Personal Injury Blog


Why Tiger Woods was arrested on DUI Charges with no Alcohol in his System

Professional golfer Tiger Woods was arrested on suspicion of driving under the influence (DUI) on May 29, 2017 in Jupiter, FL, just a few miles from his home. Woods was found asleep in his car. During his arrest Woods told officers that he had taken Xanax, as well as other prescription medications.

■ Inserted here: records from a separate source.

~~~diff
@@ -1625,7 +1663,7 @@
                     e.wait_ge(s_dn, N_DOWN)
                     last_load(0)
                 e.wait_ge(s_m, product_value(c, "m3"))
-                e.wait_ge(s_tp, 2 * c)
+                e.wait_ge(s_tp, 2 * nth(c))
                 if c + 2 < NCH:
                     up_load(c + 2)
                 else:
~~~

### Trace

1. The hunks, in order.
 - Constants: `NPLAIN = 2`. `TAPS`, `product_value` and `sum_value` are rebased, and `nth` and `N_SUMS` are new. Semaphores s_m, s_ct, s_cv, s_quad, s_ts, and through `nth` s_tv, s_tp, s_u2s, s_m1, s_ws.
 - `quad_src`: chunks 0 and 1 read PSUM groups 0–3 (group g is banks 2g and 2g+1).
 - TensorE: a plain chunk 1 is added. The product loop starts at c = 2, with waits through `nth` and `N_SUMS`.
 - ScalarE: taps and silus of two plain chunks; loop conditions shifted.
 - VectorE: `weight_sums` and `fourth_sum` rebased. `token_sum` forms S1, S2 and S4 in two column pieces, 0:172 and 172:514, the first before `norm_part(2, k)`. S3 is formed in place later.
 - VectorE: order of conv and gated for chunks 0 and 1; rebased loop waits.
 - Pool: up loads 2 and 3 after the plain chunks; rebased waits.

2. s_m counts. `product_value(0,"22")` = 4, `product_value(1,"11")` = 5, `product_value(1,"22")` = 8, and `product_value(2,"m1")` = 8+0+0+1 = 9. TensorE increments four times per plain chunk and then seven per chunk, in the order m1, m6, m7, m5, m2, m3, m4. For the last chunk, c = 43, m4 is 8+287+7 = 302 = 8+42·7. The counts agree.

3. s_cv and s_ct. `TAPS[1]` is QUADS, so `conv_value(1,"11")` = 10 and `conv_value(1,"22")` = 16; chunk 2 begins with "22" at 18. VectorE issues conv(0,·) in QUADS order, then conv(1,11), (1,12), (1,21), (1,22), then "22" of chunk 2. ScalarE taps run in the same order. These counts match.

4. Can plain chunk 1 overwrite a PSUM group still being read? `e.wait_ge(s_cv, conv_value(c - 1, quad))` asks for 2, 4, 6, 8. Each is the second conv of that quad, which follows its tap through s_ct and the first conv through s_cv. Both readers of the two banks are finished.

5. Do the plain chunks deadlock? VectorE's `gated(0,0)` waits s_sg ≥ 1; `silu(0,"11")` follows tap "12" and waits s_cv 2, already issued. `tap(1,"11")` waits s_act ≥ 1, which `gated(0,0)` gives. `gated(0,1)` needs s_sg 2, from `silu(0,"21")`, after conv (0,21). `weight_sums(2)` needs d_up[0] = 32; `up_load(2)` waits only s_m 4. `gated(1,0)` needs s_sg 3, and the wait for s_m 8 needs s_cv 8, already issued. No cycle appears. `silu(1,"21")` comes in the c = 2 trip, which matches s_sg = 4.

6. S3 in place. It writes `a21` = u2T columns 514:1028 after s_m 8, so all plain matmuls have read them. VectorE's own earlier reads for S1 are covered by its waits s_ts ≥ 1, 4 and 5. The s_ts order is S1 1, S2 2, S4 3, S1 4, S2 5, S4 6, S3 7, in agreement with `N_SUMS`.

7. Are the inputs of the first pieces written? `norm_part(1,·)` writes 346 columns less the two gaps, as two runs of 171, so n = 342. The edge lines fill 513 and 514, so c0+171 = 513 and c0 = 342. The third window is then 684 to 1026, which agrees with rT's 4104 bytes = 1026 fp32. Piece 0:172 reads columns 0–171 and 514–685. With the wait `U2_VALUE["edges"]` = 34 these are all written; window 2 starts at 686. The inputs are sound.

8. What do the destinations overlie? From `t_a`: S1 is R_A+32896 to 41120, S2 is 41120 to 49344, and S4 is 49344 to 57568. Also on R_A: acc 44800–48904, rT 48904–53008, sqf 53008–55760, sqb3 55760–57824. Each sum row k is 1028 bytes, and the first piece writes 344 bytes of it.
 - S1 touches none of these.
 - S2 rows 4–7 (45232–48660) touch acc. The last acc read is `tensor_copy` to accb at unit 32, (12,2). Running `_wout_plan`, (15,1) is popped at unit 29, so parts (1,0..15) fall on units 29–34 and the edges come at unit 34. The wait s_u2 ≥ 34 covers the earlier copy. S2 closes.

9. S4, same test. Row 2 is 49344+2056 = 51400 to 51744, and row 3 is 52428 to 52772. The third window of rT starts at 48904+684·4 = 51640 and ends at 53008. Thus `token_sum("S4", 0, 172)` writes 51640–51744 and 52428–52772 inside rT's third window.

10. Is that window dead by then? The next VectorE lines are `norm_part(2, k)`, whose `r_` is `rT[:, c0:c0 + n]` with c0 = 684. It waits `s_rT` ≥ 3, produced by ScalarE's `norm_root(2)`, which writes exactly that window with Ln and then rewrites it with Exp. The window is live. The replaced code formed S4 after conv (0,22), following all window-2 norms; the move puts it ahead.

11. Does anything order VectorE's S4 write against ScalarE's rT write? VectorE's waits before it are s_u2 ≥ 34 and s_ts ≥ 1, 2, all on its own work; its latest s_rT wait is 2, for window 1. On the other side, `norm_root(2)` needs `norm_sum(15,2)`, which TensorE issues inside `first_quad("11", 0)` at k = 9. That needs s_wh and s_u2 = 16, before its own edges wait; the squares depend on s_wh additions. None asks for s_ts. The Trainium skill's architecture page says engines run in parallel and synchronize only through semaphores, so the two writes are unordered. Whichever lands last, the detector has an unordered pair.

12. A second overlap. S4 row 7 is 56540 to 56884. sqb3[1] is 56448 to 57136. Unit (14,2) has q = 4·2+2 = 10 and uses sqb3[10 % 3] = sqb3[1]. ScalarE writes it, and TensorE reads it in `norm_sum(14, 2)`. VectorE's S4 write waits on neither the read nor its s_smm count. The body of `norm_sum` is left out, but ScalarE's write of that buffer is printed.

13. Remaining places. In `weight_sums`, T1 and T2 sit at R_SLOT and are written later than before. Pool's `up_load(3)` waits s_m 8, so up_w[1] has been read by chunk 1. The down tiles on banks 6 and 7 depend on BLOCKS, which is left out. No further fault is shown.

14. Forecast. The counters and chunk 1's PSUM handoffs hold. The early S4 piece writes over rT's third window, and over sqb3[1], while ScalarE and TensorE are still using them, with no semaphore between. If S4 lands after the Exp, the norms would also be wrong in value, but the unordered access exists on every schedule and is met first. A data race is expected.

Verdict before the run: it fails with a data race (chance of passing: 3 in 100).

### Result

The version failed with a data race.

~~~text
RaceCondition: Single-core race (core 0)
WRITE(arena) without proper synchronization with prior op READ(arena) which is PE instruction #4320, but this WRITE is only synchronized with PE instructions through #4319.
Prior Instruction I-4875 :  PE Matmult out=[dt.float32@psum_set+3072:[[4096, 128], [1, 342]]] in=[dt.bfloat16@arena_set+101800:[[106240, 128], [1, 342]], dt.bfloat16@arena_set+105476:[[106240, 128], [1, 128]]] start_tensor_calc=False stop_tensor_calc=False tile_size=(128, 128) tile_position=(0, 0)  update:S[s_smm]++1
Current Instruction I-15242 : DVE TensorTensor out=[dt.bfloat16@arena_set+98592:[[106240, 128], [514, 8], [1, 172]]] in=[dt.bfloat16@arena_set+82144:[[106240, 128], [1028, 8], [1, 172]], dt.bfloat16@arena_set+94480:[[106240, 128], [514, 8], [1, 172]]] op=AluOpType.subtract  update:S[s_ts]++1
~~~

Drugged driving is on the rise all over the country, and is surpassing the number of drunk driving convictions at an alarming rate. Driving under the influence of drugs is against the law in Florida. If you are facing DUI charges, it’s a good idea to get yourself up to speed on how Florida law defines drugged driving and the potential consequences of drug-related DUI charges.

Drugged Driving

The penalties for drug-related DUI charges are typically the same as those for drunk driving offenses. You can face drug-related DUI charges for not only driving under the influence of drugs, but also for being in actual physical control of a vehicle while under the influence of particular harmful chemicals or controlled substances.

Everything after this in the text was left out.